1865 : Hazen Pingree, Future Detroit Mayor, Musters Out of U.S. Army

When:
August 15, 2019 all-day
2019-08-15T00:00:00-04:00
2019-08-16T00:00:00-04:00

In 1862, Hazen Pingree enlisted in the Union Army to serve in the Civil War with the 1st Massachusetts Heavy Artillery Regiment (Company F). He fought on the front line during General Pope’s Northern Virginia Campaign and the Second Battle of Bull Run. The regiment he fought with was then ordered to defend Washington, D.C. until May 15, 1864, and then was sent to the front again. He fought with the Second Brigade of Tyler’s Division, Second Corps, which participated in battles at Fredericksburg Road (May 18), Harris Farm (May 19), and Spotsylvania Court House (May 19–21).
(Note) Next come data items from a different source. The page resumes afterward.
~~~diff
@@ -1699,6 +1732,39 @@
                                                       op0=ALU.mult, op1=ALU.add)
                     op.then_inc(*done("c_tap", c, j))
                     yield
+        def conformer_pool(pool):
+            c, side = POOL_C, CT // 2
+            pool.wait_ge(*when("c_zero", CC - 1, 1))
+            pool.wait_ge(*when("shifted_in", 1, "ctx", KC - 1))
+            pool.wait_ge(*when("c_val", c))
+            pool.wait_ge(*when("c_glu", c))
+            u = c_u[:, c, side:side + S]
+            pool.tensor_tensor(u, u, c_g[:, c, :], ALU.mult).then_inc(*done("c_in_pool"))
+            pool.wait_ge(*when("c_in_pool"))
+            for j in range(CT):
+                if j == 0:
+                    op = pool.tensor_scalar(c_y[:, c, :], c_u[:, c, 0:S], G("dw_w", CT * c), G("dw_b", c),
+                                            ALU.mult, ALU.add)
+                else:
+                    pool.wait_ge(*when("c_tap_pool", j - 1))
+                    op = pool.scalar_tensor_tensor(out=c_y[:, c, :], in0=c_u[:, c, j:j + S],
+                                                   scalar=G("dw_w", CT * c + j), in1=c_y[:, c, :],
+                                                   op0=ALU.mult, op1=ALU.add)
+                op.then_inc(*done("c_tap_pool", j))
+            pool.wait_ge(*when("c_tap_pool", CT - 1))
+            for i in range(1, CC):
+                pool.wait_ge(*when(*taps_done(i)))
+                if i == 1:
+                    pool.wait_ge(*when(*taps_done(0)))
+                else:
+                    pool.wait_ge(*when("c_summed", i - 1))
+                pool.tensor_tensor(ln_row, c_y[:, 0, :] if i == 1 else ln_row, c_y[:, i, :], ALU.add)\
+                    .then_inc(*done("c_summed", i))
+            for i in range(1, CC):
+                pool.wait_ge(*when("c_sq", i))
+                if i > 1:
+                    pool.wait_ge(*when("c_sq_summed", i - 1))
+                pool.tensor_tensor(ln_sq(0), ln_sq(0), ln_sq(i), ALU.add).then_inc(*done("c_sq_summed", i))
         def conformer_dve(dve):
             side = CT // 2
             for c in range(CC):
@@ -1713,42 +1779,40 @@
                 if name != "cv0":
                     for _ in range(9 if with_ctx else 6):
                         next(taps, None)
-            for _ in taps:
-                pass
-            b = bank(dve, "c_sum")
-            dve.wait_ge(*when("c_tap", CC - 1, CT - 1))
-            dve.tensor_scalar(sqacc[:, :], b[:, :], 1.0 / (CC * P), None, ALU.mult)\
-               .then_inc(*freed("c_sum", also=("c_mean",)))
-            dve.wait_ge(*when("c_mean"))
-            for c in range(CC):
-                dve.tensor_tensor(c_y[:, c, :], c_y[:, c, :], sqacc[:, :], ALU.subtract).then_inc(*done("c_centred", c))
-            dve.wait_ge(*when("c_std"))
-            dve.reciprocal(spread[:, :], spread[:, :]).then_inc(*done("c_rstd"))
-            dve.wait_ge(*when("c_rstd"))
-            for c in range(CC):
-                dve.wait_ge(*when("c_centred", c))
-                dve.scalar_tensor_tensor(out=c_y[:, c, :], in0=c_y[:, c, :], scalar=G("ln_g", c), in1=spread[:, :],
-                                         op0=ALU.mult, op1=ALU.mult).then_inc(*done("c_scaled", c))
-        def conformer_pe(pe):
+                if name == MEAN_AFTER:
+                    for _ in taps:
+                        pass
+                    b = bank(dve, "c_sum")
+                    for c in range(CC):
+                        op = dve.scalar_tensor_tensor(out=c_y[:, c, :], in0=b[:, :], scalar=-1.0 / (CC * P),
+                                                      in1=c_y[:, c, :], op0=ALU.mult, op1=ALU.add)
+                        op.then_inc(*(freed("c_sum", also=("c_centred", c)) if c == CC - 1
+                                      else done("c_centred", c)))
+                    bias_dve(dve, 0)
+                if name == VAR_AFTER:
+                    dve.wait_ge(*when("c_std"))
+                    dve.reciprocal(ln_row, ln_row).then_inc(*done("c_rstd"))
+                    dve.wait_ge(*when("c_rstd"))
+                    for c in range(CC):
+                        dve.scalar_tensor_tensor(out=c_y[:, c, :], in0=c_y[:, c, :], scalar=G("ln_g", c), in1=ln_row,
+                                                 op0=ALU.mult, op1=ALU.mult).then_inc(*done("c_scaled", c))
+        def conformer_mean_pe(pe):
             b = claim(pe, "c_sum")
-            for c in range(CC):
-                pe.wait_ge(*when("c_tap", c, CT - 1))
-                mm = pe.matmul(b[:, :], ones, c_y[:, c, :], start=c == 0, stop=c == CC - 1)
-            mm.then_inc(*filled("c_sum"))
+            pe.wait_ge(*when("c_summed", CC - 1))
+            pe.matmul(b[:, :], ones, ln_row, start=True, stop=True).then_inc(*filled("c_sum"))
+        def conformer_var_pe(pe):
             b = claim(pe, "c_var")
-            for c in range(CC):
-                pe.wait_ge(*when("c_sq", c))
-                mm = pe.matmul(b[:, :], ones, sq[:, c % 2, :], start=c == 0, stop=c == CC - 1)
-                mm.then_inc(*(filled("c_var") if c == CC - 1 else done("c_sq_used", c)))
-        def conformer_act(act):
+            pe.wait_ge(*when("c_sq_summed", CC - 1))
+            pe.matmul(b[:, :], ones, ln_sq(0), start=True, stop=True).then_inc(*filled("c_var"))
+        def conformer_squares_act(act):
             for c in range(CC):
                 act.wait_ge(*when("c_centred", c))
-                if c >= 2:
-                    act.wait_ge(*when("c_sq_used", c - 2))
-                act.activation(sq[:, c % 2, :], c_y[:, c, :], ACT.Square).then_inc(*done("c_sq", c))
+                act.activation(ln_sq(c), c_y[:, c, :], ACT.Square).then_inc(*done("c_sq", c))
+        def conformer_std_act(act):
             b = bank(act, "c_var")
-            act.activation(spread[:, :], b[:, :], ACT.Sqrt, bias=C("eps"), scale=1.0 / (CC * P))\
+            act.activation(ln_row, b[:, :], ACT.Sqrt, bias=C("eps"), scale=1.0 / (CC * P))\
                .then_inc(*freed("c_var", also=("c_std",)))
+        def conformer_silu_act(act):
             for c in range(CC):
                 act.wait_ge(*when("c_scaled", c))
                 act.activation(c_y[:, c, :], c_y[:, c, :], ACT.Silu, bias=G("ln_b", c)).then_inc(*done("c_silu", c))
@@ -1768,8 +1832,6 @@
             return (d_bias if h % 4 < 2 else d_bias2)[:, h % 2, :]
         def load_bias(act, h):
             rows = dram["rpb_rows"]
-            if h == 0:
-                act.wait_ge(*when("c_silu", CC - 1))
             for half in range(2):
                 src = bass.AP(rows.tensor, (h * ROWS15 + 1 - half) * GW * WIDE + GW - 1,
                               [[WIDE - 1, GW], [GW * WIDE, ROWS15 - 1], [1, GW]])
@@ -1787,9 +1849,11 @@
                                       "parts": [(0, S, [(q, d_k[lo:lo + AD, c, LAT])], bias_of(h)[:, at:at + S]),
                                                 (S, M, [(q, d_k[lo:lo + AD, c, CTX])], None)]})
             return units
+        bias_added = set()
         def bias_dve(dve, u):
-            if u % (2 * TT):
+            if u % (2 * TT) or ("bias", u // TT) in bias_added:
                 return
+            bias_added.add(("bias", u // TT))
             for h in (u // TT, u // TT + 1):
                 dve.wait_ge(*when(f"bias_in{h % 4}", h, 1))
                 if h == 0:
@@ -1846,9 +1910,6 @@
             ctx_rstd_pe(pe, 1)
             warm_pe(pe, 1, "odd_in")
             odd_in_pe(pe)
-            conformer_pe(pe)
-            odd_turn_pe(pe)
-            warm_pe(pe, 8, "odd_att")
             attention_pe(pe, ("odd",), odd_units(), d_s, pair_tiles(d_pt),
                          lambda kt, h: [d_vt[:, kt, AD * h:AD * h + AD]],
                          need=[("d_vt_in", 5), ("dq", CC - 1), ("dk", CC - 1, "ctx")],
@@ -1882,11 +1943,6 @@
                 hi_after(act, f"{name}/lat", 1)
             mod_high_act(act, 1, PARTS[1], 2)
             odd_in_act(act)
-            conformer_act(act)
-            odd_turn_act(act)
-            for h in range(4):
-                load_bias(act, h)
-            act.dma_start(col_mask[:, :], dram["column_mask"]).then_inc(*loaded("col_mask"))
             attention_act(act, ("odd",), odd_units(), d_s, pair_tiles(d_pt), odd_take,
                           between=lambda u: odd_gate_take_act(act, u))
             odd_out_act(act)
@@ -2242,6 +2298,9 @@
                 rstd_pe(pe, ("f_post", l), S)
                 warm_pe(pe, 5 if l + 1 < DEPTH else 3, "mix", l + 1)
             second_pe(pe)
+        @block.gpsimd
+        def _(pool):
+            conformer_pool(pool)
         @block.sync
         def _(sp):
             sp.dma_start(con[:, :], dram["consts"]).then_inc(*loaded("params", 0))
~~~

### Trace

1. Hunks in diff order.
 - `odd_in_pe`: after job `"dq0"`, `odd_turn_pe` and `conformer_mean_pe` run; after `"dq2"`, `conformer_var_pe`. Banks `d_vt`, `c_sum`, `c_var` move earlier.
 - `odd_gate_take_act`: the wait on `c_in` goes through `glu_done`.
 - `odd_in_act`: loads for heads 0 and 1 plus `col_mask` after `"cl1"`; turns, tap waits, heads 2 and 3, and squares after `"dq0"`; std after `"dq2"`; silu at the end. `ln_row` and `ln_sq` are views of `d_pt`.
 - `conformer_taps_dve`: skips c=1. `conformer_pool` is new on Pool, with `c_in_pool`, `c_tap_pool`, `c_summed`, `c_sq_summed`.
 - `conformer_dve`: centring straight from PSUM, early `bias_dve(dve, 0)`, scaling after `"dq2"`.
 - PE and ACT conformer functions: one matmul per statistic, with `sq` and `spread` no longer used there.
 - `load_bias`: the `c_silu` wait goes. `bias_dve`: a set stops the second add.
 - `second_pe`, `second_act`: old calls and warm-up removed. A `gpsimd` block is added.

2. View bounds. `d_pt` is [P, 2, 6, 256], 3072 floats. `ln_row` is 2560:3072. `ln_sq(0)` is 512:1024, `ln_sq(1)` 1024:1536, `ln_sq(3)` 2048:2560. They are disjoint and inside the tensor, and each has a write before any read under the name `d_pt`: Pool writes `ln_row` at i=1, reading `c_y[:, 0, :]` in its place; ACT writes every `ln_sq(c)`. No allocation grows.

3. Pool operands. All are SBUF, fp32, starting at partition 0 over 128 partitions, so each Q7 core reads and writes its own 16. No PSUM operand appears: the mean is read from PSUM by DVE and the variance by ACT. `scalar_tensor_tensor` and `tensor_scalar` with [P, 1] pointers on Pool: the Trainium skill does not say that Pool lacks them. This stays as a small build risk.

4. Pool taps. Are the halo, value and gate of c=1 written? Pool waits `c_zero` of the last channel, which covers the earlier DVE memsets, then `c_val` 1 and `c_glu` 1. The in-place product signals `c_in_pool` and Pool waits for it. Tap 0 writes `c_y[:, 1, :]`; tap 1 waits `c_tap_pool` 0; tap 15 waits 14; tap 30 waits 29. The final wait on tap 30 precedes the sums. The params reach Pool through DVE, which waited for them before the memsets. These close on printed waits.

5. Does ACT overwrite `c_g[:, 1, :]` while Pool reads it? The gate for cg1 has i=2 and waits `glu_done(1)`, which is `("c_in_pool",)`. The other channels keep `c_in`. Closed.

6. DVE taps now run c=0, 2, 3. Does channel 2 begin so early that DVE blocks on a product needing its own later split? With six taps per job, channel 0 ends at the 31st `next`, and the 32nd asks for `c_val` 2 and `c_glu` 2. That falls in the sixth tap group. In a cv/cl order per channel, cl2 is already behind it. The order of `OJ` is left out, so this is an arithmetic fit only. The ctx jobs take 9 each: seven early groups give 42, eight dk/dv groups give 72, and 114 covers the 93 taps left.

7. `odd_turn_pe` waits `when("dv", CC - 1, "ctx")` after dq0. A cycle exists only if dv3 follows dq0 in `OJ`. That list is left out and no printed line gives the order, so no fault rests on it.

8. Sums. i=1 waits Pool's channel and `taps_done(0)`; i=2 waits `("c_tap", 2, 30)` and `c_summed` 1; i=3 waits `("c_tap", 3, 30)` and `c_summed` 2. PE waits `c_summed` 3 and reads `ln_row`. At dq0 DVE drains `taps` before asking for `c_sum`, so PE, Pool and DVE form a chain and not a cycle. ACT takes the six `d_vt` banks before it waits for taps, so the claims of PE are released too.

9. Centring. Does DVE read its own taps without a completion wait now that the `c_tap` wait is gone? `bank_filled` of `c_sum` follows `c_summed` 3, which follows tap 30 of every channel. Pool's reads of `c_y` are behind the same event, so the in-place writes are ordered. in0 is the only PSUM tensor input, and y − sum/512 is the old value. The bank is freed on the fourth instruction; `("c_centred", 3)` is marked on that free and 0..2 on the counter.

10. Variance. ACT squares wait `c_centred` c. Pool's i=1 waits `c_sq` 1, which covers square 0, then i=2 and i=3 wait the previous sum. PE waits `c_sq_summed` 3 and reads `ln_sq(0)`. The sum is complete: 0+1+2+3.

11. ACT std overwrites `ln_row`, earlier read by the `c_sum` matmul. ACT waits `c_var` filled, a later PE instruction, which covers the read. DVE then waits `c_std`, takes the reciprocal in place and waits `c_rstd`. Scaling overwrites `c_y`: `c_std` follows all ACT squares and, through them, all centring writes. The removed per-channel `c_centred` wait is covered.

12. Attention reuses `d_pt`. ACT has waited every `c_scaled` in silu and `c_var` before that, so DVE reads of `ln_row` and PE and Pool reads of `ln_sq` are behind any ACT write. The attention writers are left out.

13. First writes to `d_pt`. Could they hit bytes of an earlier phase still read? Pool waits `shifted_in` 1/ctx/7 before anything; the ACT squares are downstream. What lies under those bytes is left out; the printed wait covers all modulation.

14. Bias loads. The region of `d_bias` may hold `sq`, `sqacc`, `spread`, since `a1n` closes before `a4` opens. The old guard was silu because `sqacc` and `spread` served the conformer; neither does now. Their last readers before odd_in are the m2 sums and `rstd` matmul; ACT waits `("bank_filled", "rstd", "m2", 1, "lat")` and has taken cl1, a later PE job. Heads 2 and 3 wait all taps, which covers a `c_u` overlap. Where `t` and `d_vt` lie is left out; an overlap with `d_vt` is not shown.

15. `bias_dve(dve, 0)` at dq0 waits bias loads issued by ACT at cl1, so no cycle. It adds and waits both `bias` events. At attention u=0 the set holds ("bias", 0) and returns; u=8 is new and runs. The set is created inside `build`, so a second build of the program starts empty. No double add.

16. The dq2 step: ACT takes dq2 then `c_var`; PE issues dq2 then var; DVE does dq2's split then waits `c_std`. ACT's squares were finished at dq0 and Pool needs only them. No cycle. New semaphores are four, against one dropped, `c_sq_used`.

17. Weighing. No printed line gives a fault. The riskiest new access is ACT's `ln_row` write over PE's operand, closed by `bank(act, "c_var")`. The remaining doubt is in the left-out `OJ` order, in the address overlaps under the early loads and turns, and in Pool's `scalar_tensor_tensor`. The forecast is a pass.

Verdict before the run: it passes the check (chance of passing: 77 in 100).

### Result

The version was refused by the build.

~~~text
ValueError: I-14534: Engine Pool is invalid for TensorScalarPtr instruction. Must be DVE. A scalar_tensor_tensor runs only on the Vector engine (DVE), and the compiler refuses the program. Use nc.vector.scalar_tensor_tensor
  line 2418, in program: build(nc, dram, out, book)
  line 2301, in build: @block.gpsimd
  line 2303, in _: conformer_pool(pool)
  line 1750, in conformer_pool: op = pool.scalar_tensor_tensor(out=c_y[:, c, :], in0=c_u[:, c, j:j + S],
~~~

His regiment was then assigned to the Second Corps, Third Division, in the Army of the Potomac and fought at North Anna (May 24–25) where he and some other men were captured by a detachment of John S. Mosby’s command. Pingree was confined in Confederate prisons at Gordonsville and Lynchburg, Virginia, and at Salisbury, North Carolina. He was then taken to Andersonville prison and, while General Sherman was on his march to the sea, he was taken to Millen, Georgia, where he later escaped by pretending to be someone else during a roll call for a prisoner exchange in November 1864. He rejoined his regiment, fought in many more battles and was present at Appomattox Court House when Robert E. Lee surrendered on April 9, 1865. A few months later, on August 15, his regiment was mustered out.